Andre Goy, MD, MS
Editor-in-Chief of Oncology & Biotech News
Chairman and Director Chief of Lymphoma Director, Clinical and Translational Cancer Research
John Theurer Cancer Center at Hackensack University Medical Center
“Are you making progress?” is one of the questions you are most frequently being asked as an oncologist—even in social settings. It is obviously beyond the capacity of this editorial to summarize the current status and future of oncology, but I would say in a nutshell that cancer care is undergoing unprecedented changes. Here are three items that really capture where we’re at and where we’re going in oncology:
Thanks to a better understanding of cancer cell biology, as well as the human genome itself, we are starting to appreciate with derived high throughput technologies the daunting diversity of cancer at the molecular level (ie, cancer cells looking identical under the microscope but actually being “wired very differently,” and hence, behaving differently).
It is estimated that we have about 5500 new drugs in the medical pipeline—two-thirds are in the oncology space—and most of them are considered small molecules or biologicals.

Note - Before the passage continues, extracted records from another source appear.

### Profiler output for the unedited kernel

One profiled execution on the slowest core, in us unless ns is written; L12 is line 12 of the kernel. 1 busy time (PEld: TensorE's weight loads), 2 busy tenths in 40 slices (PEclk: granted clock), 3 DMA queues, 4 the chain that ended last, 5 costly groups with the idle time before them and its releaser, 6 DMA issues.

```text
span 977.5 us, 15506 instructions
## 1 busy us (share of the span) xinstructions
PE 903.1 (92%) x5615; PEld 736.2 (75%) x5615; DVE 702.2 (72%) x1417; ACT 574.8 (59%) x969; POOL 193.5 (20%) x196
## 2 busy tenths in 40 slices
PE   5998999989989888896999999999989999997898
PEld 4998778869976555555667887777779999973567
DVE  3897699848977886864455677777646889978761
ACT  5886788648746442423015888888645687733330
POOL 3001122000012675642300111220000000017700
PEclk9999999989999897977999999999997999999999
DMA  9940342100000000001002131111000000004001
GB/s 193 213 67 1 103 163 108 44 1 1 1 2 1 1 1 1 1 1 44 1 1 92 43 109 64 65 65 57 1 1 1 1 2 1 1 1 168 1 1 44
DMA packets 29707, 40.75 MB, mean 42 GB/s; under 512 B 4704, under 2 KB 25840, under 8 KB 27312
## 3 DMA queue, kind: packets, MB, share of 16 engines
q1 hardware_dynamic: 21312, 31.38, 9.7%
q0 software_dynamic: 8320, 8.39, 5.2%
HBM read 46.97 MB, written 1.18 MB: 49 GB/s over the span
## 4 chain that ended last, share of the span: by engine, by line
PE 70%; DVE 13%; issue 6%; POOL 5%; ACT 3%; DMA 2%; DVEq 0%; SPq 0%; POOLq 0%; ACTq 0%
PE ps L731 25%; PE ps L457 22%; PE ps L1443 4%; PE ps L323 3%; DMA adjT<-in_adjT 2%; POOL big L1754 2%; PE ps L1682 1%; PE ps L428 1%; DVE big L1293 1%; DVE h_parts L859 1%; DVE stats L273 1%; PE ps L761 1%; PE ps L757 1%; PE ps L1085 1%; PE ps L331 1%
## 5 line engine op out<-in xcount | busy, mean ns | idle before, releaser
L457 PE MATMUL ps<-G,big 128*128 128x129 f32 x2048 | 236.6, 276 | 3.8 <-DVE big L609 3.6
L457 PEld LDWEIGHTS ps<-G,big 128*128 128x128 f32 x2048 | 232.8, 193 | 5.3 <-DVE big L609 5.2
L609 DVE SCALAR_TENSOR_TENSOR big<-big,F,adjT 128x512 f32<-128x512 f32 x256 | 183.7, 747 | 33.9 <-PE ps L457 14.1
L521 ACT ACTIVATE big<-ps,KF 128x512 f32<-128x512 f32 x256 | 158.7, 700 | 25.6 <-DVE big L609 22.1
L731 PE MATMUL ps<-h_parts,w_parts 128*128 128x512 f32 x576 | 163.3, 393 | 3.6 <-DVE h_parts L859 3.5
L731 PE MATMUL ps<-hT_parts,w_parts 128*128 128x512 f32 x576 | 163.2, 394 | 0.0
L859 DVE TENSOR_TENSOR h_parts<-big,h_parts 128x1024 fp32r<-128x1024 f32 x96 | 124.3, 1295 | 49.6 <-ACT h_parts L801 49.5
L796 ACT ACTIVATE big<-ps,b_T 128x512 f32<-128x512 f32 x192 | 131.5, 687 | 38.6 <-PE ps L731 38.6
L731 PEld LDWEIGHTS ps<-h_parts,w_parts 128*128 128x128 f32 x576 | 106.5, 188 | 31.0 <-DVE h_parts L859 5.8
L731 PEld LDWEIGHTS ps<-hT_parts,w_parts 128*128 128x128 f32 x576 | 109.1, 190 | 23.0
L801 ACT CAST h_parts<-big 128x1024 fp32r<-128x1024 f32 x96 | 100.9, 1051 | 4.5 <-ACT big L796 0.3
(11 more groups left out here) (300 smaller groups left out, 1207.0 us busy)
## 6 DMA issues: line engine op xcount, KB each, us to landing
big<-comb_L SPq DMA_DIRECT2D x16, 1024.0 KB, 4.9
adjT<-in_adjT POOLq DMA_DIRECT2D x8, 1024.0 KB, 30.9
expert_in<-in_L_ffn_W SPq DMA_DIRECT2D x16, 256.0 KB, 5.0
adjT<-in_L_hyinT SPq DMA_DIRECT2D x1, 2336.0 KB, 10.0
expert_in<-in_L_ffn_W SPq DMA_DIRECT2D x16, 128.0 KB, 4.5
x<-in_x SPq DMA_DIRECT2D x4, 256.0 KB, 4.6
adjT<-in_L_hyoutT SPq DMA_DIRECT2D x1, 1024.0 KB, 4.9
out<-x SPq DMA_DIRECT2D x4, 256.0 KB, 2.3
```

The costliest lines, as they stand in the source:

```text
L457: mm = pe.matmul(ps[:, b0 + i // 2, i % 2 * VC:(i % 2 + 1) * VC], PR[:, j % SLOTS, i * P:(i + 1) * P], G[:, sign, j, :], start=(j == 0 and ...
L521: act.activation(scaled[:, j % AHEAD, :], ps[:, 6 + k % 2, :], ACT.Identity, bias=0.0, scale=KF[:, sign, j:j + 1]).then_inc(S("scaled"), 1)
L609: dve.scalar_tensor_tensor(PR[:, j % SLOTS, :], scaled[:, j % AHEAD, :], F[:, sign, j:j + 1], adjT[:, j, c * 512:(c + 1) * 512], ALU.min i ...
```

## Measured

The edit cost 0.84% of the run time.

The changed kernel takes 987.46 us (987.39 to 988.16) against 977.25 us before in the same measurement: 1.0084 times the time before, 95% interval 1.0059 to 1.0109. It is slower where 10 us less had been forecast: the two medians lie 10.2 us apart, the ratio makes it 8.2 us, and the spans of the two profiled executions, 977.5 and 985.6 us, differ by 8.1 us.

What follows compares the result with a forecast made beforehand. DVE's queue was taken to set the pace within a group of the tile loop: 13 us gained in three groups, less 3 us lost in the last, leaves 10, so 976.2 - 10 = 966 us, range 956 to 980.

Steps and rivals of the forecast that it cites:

The kinase inhibitors story in chronic myeloid leukemia (targeting BCR-ABL to treat the disease) is one of the best examples, but now there are also emerging small molecules targeting the B-cell receptor with response rates in excess of 80% in patients with relapsed/refractory B-cell malignancies— even in poor-risk patients who are refractory to chemotherapy.
Finally, there have been tremendous advances with cell therapy, particularly in two areas: a) restoring the immune system in cancer patients by unlocking/unleashing the immune system by releasing negative checkpoints, ie, the PD-1 story (with impressive data in melanoma and lung cancer, for example) and b) CAR-modified T cells, which likely represent the most striking story in oncology in 2013, with durable remission in refractory CD19-positive lymphoma and leukemia.
Though the progress is coming—thankfully—from many directions, the pieces actually fall right into place together and will reshape the way we manage cancer. We will be able to stratify patients based on genomic data, ie, identify patients who will do well with standard therapies (regardless of their poor clinical prognostic factors at presentation), while offering new combinations to others. The primary goal will be to develop combinations of several small molecules or biologics (ie, multitargeting), then to shy away from cytotoxic therapies in the future. The ability to tailor the treatment of a given patient is by nature the launching of precision medicine, and it’s already palpable. Building on this strategy, I believe we will add targeted or interventional immunotherapy, either with antibodies to unleash the immune system or cell therapy through CAR-modified T cells to prevent recurrence. Though we are not there yet, we definitely will be in the future.
Following my January editorial on the Affordable Care Act, I received comments from a reader pointing out that we need a better evaluation of the actual benefit and costs of the current “incremental improvements” model in clinical trials and drug development. Currently trials frequently expose a whole population for a small benefit that might only be significant for only a fraction of patients. In this era of questioning/rationing care, it is important to embrace the future and its potential, as well as address the cost and benefit issue.
Along this line, the future of cancer care will definitely involve a bundled model—as long as we preserve outcome and quality. At Regional Cancer Care Associates (regionalcancercare.org), we have started this process through our outcome database (COTA), which captures patients’ clinical and molecular characteristics, as well as cost and outcome data. As part of COTA, we are also integrating research based on patients’ best stratification (eg, trials with a molecular rationale). This should help—as the same reader suggested following my last editorial— “identify the 3%-5% (or 10%-15%) of patients who are highly likely to benefit” and target the new treatment approach to that subset. Most drugs could then become “niche” drugs (maybe even across several organs), which could speed up the drug development process and hopefully, at some point, reduce cost. Prospective outcome databases such as COTA will also allow us to weigh/confirm a clinical benefit based on historical comparison of cases with similar characteristics.